PEN America presents the 2020 PEN World Voices Festival: These Truths, celebrating literature’s deep illumination of cultural, historical, political, and emotional truths in a complex moment when “truth” is destabilized by the constant undermining of a common set of facts, “objective” histories are being interrogated and upended, and radical candor about lived experiences is fueling powerful social movements. This festival brings together fiction and nonfiction writers, poets, translators, thinkers, and activists for an array of conversations, interviews, readings, and musical performances on this infinitely prismatic subject.

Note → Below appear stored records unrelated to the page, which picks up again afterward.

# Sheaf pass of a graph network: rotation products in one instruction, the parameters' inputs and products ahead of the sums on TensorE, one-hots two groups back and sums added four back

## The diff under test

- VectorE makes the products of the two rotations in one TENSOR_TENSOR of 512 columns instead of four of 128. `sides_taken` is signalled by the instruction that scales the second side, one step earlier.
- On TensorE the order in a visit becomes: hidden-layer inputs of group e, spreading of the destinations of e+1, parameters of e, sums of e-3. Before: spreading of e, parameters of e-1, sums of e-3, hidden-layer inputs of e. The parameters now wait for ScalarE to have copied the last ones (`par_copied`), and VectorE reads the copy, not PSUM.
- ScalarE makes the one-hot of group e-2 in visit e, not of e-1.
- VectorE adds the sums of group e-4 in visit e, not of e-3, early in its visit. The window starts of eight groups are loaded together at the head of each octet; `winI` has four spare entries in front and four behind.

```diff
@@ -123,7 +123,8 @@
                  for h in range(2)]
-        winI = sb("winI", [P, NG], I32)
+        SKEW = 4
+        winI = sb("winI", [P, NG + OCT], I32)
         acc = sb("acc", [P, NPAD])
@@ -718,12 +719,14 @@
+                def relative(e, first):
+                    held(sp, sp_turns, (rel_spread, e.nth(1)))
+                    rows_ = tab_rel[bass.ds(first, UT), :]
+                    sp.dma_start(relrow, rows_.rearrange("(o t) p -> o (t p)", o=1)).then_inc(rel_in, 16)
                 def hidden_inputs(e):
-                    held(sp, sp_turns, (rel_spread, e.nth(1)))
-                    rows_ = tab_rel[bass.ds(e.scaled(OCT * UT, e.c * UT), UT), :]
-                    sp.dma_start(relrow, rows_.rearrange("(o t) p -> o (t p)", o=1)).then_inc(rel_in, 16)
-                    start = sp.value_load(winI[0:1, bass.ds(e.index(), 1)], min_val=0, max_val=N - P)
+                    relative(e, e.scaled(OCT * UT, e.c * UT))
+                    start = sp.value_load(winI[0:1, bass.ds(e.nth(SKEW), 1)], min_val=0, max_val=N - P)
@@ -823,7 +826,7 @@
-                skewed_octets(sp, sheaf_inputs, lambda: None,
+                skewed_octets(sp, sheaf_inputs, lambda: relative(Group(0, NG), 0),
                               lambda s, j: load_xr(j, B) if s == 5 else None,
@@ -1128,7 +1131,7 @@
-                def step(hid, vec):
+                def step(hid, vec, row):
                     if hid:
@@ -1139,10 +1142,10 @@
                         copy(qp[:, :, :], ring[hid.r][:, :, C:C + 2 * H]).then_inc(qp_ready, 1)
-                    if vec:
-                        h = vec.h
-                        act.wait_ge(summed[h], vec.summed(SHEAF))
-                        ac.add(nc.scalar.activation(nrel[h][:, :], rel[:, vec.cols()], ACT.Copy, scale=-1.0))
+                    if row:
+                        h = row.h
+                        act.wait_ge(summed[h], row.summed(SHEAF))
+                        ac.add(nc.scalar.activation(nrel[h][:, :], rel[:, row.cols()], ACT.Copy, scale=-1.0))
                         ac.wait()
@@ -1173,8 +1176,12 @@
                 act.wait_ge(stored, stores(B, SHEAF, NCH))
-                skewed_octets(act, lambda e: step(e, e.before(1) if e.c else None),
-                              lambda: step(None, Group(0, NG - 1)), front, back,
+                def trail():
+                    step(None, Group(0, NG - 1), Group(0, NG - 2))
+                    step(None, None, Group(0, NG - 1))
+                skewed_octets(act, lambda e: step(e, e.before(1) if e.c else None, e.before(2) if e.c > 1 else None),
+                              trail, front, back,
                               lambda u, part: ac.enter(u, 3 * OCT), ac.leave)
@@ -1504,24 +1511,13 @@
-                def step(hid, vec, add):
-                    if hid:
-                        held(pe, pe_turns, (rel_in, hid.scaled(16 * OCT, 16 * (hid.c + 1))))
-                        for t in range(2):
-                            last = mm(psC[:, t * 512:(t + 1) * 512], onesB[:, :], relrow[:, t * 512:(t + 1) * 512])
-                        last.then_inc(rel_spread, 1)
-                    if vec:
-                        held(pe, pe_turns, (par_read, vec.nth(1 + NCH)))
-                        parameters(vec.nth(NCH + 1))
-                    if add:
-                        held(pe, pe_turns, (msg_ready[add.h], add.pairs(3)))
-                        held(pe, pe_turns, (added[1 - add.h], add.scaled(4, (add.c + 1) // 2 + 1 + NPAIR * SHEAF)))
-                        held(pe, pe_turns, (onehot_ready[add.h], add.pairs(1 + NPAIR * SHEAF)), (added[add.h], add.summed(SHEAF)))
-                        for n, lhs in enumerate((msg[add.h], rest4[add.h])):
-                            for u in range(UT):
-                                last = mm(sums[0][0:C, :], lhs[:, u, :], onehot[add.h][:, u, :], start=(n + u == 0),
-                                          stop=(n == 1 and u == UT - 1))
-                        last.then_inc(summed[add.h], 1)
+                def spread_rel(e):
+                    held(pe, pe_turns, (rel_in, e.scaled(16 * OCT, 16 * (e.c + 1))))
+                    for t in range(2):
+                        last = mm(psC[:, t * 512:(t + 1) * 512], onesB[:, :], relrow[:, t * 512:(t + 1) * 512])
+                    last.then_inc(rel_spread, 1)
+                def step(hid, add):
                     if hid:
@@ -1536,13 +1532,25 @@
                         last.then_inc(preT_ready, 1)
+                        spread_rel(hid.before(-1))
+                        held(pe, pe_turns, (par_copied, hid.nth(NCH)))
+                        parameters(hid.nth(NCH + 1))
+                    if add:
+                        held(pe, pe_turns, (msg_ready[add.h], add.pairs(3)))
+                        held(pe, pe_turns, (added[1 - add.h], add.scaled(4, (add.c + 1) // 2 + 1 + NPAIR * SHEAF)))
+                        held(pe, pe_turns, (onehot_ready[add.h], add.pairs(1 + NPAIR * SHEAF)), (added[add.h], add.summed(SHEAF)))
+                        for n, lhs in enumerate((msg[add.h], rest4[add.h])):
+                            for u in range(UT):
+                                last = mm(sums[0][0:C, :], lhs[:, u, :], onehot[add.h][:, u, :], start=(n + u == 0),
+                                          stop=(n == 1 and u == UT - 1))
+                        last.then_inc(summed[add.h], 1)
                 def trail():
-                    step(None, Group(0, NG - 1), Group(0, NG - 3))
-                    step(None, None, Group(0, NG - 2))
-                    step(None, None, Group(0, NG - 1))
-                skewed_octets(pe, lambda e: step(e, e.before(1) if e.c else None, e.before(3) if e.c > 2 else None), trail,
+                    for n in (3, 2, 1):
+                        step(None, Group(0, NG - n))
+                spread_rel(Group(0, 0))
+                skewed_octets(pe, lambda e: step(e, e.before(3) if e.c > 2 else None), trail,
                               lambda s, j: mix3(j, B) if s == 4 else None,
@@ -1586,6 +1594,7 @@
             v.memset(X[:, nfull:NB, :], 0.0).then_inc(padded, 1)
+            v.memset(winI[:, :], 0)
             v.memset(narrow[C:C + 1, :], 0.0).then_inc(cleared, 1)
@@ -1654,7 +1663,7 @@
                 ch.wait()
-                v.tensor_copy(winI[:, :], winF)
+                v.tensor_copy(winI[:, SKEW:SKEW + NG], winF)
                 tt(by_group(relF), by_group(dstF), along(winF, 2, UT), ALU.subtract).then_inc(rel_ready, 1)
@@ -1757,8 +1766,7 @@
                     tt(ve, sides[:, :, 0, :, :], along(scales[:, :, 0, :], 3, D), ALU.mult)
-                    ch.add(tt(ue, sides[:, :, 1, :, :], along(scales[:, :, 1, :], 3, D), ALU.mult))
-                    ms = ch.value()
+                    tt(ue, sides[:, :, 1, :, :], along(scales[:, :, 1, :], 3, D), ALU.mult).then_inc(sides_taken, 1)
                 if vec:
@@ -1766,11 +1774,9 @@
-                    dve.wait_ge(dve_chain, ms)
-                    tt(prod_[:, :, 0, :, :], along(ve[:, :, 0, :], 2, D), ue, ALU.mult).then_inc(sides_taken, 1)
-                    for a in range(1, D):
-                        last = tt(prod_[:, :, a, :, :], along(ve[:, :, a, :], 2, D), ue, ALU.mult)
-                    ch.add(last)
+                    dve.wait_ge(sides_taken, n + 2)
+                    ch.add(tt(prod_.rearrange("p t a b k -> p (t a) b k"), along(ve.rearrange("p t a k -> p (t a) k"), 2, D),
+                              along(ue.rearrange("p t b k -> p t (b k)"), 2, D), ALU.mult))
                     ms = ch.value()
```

Chip Rolley, Director of the PEN World Voices Festival and Senior Director of Literary Programs at PEN America, describes arriving at this year’s theme: “The crisis in truth in the American political sphere and a hallowed phrase from the U.S. Declaration of Independence were the jumping-off points for a festival that ultimately celebrates truth-telling on a wide range of topics and in myriad forms. We urgently need to hear the deeper truths afforded by literary fiction and by poetry, for literature to engage with contested histories and memory, and for journalists, historians and other non-fiction writers to present the world as it really is, to contest the fabrications served to us on an almost daily basis.”

PEN America CEO Suzanne Nossel says, “At a moment when we can rely on government officials neither to tell nor to face the truth, citizens must step into the breach. Truth-tellers such as investigative journalists, the courageous women behind the #MeToo movement, and the risk-everything whistleblowers attesting to government wrongdoing are driving the discourse while facing unrelenting attacks. Against this norm-defying backdrop, PEN America is proud to convene some of the world’s most transformative writers and thinkers in a show of force on behalf of complexity, facts, and veracity.”



Jamila Wood’s Album Cover for Legacy! Legacy!

On May 4th, soul-singer, song-writer, poet and recording artist behind LEGACY! LEGACY!, an album that draws inspiration from James Baldwin, Octavia Butler, and other great authors, Jamila Woodswill will present at this Festival. Jamila’s work focuses on themes of Black ancestry, Black feminism, and Black identity, with recurring emphases on self-love and the City of Chicago. After her performance at the Festival, she will talk about the potential of art to celebrate race, the body, and identity politics, offering a message of self-love and healing justice.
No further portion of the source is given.